Barack Obama,  his campaign advisers, and his running dogs in the media all have  the maturity level of  15  year old girls who as Mr. Henninger says “Drop F-bombs so casually on the NYC subways”.

by Daniel Henninger

The election campaign of the 44th U.S. president is now calling another candidate for the American presidency a “liar.” This is a new low. It is amazing and depressing to hear this term being used as a formal strategy by people at the highest level of American politics.

“Liar” is a potent and ugly word with a sleazy political pedigree. But “liar” is not being deployed only by party attack dogs or the Daily Kos comment queue. Mitt Romney is being called a “liar” by officials at the top of the Obama re-election campaign. Speaking the day after the debate in the press cabin of Air Force One, top Obama adviser David Plouffe said, “We thought it was important to let people know that someone who would lie to 50 million Americans, you should have some questions about whether that person should sit in the Oval Office.”

[………]

Explicitly calling someone a “liar” is—or used to be—a serious and rare charge, in or out of politics. It’s a loaded word. It crosses a line. “Liar” suggests bad faith and conscious duplicity—a total, cynical falsity.

Politics isn’t beanbag, but politicians past had all sorts of devices to say or suggest an opponent was playing fast and loose with the truth. This week’s Obama TV ad, “How Can We Trust Mitt Romney?” would have been perfectly legit absent the Plouffe “liar” prepping.

[………]

Every other time he talks, Barack Obama says “millionaires” should pay more taxes, when all his proposed tax increases clearly start at individual incomes of $200,000. That isn’t a “lie.” It’s a president taking three steps to make a layup.

This tack won’t erode Mr. Romney’s new support and may do damage to the president’s candidacy. The polls aren’t jumping around because Mitt Romney is a bamboozler. They’re moving because the 2012 electorate is volatile. The first debate proved voters are looking for answers to their economic anxiety.

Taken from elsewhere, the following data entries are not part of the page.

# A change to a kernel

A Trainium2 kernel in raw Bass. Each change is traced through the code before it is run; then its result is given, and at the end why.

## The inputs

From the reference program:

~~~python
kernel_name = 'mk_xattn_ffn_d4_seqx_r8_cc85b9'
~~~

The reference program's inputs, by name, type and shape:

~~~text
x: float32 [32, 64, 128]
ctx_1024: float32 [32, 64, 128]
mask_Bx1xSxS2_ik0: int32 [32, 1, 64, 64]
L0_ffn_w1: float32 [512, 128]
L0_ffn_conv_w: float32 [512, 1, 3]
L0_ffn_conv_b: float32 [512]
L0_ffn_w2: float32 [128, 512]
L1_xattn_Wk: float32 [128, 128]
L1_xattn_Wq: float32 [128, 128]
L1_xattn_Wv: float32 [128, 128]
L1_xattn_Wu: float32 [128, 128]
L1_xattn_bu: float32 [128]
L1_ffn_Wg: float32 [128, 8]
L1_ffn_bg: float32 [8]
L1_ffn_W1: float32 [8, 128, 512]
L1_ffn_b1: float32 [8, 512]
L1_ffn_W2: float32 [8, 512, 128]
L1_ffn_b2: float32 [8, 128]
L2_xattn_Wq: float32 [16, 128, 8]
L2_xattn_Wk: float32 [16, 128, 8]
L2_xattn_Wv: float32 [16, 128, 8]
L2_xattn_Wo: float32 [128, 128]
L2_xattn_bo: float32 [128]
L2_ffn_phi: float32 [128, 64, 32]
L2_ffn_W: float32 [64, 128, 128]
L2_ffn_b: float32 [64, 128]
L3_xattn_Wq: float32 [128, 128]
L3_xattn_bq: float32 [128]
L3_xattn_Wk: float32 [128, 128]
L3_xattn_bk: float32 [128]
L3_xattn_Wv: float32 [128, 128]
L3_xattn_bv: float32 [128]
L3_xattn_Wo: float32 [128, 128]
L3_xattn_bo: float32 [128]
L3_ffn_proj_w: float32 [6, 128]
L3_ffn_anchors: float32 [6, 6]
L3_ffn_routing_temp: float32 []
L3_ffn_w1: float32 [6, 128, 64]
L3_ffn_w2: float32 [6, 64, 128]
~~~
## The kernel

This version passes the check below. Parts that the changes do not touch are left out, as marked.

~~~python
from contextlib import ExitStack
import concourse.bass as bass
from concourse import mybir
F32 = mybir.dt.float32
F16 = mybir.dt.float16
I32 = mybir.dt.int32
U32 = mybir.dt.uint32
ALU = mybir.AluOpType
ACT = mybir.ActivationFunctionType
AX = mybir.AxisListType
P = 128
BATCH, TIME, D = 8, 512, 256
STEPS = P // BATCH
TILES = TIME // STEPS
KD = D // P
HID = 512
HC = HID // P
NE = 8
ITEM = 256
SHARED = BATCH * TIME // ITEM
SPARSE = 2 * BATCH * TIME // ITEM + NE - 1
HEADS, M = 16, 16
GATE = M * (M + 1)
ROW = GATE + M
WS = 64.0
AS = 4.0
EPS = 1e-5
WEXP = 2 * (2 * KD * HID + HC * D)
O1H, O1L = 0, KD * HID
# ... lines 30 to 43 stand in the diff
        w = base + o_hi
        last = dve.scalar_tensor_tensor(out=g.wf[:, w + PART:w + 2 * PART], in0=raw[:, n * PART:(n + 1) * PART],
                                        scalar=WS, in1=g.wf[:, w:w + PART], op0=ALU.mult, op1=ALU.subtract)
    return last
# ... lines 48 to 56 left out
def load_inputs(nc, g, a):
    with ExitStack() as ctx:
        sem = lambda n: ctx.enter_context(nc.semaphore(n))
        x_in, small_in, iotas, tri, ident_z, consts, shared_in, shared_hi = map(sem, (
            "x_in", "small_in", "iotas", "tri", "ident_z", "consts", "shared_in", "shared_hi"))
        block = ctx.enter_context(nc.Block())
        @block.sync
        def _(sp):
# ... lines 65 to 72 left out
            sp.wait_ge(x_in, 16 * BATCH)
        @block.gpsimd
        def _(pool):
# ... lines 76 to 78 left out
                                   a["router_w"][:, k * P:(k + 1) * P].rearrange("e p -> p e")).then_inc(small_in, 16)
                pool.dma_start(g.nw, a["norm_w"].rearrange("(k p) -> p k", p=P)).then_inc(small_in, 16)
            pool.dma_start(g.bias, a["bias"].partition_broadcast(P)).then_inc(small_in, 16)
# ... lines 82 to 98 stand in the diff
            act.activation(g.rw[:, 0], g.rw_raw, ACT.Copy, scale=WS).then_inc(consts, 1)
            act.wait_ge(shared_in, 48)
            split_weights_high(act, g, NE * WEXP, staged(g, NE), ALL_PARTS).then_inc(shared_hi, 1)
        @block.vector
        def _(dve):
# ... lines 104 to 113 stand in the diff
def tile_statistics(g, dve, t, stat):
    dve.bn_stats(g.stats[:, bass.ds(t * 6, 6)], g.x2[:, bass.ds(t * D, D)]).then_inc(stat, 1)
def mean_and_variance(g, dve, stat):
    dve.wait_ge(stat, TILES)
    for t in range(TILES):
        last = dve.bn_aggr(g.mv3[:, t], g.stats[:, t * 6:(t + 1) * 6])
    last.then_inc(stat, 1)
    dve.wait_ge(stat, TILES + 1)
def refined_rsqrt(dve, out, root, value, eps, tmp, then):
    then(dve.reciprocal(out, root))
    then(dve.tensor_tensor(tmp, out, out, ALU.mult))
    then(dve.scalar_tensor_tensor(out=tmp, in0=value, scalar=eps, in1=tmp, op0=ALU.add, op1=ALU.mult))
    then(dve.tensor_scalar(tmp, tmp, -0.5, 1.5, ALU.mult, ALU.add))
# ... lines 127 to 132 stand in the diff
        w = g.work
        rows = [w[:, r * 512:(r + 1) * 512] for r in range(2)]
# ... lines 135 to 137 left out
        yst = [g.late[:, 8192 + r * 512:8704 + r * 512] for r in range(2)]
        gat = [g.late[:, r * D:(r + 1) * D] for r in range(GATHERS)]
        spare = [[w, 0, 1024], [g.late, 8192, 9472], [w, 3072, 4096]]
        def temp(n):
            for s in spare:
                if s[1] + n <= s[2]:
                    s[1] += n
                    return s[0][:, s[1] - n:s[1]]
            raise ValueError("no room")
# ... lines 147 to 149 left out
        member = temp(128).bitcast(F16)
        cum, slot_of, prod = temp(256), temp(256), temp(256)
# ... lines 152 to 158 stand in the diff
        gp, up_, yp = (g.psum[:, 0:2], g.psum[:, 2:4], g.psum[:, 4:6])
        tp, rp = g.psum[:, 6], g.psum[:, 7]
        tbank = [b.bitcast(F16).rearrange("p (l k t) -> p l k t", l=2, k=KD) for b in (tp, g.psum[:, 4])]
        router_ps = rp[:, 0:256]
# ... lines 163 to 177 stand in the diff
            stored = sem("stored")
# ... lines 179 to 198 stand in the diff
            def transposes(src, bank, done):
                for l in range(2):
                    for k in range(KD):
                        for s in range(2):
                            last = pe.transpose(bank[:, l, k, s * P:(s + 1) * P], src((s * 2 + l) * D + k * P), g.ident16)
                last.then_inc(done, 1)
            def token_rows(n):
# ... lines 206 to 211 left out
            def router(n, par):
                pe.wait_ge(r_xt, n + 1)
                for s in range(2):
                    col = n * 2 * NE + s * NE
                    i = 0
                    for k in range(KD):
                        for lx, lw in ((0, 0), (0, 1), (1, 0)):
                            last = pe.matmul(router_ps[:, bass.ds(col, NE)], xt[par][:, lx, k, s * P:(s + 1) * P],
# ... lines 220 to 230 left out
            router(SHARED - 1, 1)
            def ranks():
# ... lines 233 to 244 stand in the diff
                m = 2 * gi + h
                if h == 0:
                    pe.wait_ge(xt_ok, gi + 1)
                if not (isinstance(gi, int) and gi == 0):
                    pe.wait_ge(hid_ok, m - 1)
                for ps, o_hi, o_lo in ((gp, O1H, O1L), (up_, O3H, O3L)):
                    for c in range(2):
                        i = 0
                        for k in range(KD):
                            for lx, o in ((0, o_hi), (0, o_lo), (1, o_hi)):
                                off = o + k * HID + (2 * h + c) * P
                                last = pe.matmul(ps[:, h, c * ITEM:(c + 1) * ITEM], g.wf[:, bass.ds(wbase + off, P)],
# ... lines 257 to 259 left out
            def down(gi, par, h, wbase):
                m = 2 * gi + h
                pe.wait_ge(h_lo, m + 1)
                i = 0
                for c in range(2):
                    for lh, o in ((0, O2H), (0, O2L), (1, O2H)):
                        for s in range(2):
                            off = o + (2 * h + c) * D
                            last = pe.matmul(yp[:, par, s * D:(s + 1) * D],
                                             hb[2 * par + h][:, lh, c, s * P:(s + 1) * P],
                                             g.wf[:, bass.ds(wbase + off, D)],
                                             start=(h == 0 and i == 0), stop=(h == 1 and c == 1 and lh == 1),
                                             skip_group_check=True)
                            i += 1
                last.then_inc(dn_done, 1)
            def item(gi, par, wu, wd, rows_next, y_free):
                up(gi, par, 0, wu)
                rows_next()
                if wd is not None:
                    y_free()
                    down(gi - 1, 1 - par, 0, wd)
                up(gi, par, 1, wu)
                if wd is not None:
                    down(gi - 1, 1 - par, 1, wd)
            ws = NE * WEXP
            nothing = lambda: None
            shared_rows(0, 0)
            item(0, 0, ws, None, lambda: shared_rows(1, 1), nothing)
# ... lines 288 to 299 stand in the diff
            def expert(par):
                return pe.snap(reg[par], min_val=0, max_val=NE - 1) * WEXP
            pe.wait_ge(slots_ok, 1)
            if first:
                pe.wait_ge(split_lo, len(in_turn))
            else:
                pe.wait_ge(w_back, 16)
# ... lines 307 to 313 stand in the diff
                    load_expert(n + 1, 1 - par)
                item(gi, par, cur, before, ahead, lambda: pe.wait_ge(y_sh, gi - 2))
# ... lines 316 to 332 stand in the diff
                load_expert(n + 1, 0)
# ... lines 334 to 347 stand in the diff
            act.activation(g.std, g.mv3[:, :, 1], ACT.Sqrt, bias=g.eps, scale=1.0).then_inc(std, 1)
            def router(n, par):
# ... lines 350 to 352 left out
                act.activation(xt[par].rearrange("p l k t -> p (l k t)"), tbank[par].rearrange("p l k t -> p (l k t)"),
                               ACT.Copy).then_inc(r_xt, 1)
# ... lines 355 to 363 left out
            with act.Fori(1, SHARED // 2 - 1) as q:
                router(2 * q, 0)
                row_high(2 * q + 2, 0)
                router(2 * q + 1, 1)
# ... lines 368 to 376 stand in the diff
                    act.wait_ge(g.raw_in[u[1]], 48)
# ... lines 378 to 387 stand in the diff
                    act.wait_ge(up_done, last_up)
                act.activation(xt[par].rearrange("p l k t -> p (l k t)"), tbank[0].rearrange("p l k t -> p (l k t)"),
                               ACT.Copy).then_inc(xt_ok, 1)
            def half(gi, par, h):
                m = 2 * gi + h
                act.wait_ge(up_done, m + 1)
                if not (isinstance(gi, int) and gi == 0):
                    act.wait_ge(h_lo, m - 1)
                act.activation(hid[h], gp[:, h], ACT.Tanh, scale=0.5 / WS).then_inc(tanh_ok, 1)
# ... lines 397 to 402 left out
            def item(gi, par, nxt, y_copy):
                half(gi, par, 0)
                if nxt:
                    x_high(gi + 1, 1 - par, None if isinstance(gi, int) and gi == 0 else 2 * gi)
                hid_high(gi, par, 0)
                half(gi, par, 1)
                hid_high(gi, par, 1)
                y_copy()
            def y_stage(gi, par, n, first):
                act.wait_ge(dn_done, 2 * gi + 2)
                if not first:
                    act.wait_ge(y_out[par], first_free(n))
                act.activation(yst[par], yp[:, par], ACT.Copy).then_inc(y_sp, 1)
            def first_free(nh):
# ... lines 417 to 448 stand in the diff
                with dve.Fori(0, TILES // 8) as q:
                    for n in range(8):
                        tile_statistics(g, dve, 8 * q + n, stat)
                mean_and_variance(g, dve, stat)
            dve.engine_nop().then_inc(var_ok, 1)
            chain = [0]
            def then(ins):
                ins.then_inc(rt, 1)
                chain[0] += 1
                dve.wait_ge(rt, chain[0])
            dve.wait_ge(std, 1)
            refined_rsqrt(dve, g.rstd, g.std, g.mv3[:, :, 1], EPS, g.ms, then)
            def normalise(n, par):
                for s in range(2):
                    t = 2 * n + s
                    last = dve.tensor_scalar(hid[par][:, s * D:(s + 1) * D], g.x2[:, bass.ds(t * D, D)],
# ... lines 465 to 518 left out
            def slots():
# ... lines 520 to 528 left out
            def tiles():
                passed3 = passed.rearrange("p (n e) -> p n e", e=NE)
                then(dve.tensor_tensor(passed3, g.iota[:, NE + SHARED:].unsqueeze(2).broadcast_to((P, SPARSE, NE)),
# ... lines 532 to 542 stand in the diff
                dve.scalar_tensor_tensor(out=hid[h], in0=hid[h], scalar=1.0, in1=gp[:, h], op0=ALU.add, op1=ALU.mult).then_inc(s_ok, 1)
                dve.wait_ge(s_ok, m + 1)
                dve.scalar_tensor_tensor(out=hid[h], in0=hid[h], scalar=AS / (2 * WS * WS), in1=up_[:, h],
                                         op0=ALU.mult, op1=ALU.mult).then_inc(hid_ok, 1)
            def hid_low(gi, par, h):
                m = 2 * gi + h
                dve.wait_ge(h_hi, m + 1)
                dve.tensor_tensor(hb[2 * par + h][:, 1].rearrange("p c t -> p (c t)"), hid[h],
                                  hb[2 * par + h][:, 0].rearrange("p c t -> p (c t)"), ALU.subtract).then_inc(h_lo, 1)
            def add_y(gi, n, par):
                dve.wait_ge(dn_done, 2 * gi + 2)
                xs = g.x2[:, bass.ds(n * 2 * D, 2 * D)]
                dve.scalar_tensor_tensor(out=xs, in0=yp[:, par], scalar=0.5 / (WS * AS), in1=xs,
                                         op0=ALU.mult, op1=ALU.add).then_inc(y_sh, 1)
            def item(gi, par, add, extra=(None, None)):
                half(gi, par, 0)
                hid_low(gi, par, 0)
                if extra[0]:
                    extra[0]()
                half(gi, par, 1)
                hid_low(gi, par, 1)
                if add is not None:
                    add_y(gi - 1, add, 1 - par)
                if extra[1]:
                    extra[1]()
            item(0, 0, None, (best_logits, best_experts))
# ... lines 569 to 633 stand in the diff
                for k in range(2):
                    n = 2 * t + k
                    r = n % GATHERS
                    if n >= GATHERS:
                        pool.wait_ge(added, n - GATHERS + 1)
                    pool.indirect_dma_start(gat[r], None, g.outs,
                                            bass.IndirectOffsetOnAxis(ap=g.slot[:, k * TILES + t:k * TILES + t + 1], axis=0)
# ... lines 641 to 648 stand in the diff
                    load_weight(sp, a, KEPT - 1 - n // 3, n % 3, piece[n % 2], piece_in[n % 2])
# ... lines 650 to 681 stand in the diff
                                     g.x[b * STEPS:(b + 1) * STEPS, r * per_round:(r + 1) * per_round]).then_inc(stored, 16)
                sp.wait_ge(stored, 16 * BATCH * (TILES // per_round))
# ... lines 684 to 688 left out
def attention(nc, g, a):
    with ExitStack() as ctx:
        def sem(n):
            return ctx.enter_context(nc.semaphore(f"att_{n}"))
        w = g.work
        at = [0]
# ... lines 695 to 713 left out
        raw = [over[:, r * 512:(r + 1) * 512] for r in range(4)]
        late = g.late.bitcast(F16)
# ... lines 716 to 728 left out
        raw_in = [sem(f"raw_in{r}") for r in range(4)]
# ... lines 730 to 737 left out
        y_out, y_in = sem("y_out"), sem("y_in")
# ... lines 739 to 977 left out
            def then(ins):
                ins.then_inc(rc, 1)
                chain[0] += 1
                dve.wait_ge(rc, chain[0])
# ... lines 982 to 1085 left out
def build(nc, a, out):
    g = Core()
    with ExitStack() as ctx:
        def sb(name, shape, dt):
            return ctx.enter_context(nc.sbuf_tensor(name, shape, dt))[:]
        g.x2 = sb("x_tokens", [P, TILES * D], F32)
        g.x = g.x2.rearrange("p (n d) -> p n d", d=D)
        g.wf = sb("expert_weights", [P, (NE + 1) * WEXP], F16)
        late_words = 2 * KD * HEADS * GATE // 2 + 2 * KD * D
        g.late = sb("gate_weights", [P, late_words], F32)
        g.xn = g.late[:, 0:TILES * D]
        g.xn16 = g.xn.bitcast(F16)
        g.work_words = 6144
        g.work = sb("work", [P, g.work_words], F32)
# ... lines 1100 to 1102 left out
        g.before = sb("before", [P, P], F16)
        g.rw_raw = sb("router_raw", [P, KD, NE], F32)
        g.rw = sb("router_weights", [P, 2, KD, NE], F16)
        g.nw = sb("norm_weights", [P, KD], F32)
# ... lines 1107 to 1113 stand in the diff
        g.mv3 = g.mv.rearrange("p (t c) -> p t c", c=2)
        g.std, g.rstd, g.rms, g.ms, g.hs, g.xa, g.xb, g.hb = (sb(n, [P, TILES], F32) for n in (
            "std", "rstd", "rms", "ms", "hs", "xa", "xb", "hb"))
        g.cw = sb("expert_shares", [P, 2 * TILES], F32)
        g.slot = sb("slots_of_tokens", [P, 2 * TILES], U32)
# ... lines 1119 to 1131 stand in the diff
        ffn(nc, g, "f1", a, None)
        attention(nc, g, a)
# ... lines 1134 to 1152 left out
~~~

The Obama campaign’s resurrection of “liar” as a political tool is odious because it has such a repellent pedigree. It dates to the sleazy world of fascist and totalitarian propaganda in the 1930s. It was part of the milieu of stooges, show trials and dupes. These were people willing to say anything to defeat their opposition. Denouncing people as liars was at the center of it. The idea was never to elevate political debate but to debauch it.

The purpose of calling someone a liar then was not merely to refute their ideas or arguments. It was to nullify them, to eliminate them from participation in politics. That’s what is so unsettling about a David Axelrod or David Plouffe following accusations of dishonesty and lies with “whether that person should sit in the Oval Office.” And that is followed by President Obama himself feeding the new line in stump speeches without himself ever using the L-word.

This Obama campaign is saying, We don’t want to compete with Mitt Romney. We want to obliterate him.

How did it happen that an accusation once confined to the lowest, whiskey-soaked level of politics or rank propaganda campaigns is occurring daily in American politics?

No one has worked harder to revive this low-rent tactic than New York Times columnist Paul Krugman. To my knowledge, Mr. Krugman is the only columnist writing for a major publication in U.S. journalism who has so routinely and repetitively accused people of being liars.

[……..]

The L-word’s strength is directly proportional to the rarity and appropriateness of its use. Today in our politics it is as skuzzily routine as the F-bomb has become among 15-year-old girls on the New York City subways. This is not progress.

It will be interesting which variation of “lie”—if any—comes out of Joe Biden’s mouth in his debate with Paul Ryan. Mr. Biden comes from a political generation that could play rough, but it knew the limits of going too low at the presidential level. Or used to.